Chen Shu-Lin, Xue Ning, Wu Mian-Tao, Chen Hao, He Xia, Li Jian-Pei, Liu Wan-Li, Dai Shu-Qin
State Key Laboratory of Oncology in South China, Collaborative Innovation Center for Cancer Medicine, Sun Yat-sen University Cancer Center, Guangzhou 510060, China.
Int J Mol Sci. 2016 Sep 3;17(9):1474. doi: 10.3390/ijms17091474.
The purpose of this work is to analyze preoperative serum aspartate aminotransferase (AST) levels and their effect on the prognosis of patients with non-small cell lung cancer (NSCLC) after surgical operation. These analyses were performed retrospectively in patients with NSCLC followed by surgery; participants were recruited between January 2004 and January 2008. All clinical information and laboratory results were collected from medical records. We explored the association between preoperative serum AST and recurrence-free survival (RFS), and the overall survival (OS) of NSCLC patients. Kaplan-Meier analysis and Cox multivariate analysis, stratified by the AST median value, were used to evaluate the prognostic effect. A chi-squared test was performed to compare clinical characteristics in different subgroups. A p-value of ≤0.05 was considered to be statistically significant. A total of 231 patients were enrolled. The median RFS and OS were 22 and 59 months, respectively. The AST levels were divided into two groups, using a cut-off value of 19 U/L: High AST (>19 U/L), n = 113 vs. low AST (≤19 U/L), n = 118. Multivariate analysis indicated that preoperative serum AST > 19 U/L (hazard ratio (HR) = 0.685, 95% confidence interval (CI): 0.493-0.994, p = 0.046 for RFS, HR = 0.646, 95% CI: 0.438-0.954, p = 0.028 for OS) was an independent prognostic factor for both RFS and OS. High preoperative serum AST levels may serve as a valuable marker to predict the prognosis of NSCLC after operation.
本研究旨在分析术前血清天冬氨酸转氨酶(AST)水平及其对非小细胞肺癌(NSCLC)患者术后预后的影响。

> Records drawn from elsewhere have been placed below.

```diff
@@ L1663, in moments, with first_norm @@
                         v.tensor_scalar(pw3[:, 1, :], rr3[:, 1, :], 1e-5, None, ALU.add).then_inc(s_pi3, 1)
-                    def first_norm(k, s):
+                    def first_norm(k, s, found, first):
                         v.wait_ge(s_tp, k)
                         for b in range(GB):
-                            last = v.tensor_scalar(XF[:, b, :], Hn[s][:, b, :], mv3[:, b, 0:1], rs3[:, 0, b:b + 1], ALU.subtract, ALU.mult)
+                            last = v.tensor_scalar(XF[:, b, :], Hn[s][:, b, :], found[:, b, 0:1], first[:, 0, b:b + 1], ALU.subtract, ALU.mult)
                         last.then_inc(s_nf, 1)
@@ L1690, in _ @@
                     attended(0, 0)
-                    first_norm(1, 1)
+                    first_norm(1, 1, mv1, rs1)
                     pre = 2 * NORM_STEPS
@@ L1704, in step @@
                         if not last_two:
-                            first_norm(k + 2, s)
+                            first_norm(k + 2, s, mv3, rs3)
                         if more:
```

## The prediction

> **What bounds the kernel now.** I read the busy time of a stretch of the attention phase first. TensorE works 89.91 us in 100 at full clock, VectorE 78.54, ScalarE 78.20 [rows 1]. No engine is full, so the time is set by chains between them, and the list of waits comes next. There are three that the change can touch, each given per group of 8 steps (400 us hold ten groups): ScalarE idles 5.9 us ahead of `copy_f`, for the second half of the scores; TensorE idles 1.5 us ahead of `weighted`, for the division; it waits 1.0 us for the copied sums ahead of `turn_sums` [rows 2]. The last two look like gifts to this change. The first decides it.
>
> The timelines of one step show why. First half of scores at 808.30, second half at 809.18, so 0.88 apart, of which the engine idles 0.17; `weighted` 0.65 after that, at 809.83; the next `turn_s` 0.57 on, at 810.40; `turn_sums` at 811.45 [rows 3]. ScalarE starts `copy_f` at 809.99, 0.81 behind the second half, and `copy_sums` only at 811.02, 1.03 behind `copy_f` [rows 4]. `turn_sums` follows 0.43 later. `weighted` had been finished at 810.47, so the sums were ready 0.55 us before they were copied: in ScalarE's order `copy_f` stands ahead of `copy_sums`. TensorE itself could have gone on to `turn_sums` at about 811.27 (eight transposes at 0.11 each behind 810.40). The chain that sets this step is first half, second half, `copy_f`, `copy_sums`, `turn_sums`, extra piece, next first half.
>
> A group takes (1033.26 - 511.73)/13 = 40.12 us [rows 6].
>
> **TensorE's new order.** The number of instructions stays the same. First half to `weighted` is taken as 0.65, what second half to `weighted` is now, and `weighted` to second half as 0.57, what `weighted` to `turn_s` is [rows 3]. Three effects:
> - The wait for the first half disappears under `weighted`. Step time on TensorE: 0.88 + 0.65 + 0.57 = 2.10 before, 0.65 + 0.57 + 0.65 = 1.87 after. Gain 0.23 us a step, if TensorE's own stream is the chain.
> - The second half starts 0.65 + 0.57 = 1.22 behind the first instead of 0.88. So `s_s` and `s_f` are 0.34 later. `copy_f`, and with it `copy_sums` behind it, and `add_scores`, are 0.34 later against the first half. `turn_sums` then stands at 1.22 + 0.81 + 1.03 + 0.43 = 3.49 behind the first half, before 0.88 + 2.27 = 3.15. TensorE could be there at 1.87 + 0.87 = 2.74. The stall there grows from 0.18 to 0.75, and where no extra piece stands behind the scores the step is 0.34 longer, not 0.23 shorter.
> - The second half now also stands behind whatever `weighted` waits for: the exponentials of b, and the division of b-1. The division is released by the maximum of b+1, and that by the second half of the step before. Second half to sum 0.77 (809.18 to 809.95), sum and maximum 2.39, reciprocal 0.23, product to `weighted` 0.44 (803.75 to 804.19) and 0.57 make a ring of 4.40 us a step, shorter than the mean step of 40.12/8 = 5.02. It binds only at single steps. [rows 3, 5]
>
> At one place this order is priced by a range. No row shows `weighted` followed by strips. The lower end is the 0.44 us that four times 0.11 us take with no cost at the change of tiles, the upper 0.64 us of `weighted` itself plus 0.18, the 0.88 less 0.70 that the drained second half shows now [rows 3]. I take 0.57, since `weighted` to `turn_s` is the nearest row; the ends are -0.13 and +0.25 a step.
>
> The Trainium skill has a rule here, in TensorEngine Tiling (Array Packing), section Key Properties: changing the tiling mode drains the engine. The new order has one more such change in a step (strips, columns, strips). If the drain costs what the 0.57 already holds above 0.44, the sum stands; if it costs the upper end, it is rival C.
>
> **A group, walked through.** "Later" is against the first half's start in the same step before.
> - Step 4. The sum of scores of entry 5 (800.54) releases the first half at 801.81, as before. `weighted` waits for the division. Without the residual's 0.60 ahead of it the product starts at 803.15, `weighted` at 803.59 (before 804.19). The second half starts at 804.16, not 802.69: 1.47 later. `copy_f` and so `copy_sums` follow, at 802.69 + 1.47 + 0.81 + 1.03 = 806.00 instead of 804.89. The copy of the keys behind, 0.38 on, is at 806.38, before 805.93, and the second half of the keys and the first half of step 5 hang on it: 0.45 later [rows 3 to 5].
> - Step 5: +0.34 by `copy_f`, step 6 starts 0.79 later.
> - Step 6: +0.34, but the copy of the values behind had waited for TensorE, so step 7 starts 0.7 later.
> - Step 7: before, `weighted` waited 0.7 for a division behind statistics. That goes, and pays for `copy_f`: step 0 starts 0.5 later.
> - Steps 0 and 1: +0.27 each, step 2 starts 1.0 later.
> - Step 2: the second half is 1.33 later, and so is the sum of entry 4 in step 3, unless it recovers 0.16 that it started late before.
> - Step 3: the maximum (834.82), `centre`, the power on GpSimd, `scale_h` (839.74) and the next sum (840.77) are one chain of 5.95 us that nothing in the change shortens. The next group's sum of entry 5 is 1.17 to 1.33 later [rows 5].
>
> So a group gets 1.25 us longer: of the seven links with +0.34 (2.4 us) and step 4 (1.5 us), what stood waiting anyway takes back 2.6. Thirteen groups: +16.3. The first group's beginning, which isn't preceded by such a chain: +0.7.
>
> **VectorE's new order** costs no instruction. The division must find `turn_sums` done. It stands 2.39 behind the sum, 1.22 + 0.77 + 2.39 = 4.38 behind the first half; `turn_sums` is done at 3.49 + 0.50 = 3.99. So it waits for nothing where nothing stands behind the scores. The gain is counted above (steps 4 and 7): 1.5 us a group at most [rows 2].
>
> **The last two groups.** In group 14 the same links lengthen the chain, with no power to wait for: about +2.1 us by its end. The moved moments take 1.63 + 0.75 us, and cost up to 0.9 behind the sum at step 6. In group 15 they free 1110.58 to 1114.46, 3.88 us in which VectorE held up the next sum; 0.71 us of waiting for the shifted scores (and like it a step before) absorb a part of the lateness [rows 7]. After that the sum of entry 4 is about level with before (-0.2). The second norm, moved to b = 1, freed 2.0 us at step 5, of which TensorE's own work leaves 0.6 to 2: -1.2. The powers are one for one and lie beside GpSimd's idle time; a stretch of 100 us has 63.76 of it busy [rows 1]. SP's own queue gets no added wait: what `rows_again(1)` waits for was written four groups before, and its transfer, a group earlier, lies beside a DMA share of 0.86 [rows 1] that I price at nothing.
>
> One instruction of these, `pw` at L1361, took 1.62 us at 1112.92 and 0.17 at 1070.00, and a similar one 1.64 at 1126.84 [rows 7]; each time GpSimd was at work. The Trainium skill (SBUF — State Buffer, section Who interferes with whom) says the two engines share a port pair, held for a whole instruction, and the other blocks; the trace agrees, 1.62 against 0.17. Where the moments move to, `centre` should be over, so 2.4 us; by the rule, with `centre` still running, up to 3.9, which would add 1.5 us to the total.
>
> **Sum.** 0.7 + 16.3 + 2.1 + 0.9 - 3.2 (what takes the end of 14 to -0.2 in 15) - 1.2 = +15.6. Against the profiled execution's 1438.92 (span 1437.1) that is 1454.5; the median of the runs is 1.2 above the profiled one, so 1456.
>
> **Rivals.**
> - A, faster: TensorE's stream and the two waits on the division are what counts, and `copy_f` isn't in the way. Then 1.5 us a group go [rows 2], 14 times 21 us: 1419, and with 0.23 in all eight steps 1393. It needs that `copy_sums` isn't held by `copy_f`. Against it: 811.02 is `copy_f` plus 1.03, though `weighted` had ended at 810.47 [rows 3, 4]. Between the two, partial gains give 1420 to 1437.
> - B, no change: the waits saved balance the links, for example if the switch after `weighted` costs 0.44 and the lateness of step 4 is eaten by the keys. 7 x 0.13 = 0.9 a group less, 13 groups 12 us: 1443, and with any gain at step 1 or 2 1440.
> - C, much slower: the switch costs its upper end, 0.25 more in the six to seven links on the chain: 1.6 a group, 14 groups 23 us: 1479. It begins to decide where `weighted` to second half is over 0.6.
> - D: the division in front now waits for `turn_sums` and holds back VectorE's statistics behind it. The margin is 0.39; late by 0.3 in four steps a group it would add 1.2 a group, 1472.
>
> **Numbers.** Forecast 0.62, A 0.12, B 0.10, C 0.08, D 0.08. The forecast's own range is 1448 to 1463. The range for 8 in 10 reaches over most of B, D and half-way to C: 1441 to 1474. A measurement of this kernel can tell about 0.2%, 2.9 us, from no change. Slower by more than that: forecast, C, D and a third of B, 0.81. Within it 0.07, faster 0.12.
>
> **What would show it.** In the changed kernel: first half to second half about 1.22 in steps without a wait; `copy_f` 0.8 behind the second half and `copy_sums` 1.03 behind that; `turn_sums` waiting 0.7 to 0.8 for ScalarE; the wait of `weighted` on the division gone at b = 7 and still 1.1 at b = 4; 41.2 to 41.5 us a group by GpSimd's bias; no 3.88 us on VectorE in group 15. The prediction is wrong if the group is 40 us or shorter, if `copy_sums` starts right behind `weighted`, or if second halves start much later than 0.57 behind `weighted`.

对接受手术的NSCLC患者进行回顾性分析;研究对象于2004年1月至2008年1月期间招募。所有临床信息和实验室检查结果均从病历中收集。我们探讨了术前血清AST与NSCLC患者无复发生存期(RFS)及总生存期(OS)之间的关联。采用Kaplan-Meier分析和按AST中位数分层的Cox多因素分析评估预后效果。进行卡方检验以比较不同亚组的临床特征。p值≤0.05被认为具有统计学意义。共纳入231例患者。RFS和OS的中位数分别为22个月和59个月。以19 U/L为临界值将AST水平分为两组:高AST组(>19 U/L),n = 113例;低AST组(≤19 U/L),n = 118例。多因素分析表明,术前血清AST>19 U/L(风险比(HR)= 0.685,95%置信区间(CI):0.493 - 0.994,RFS的p = 0.046;HR = 0.646,95% CI:0.438 - 0.954,OS的p = 0.028)是RFS和OS的独立预后因素。术前血清AST水平升高可能是预测NSCLC术后预后的一个有价值指标。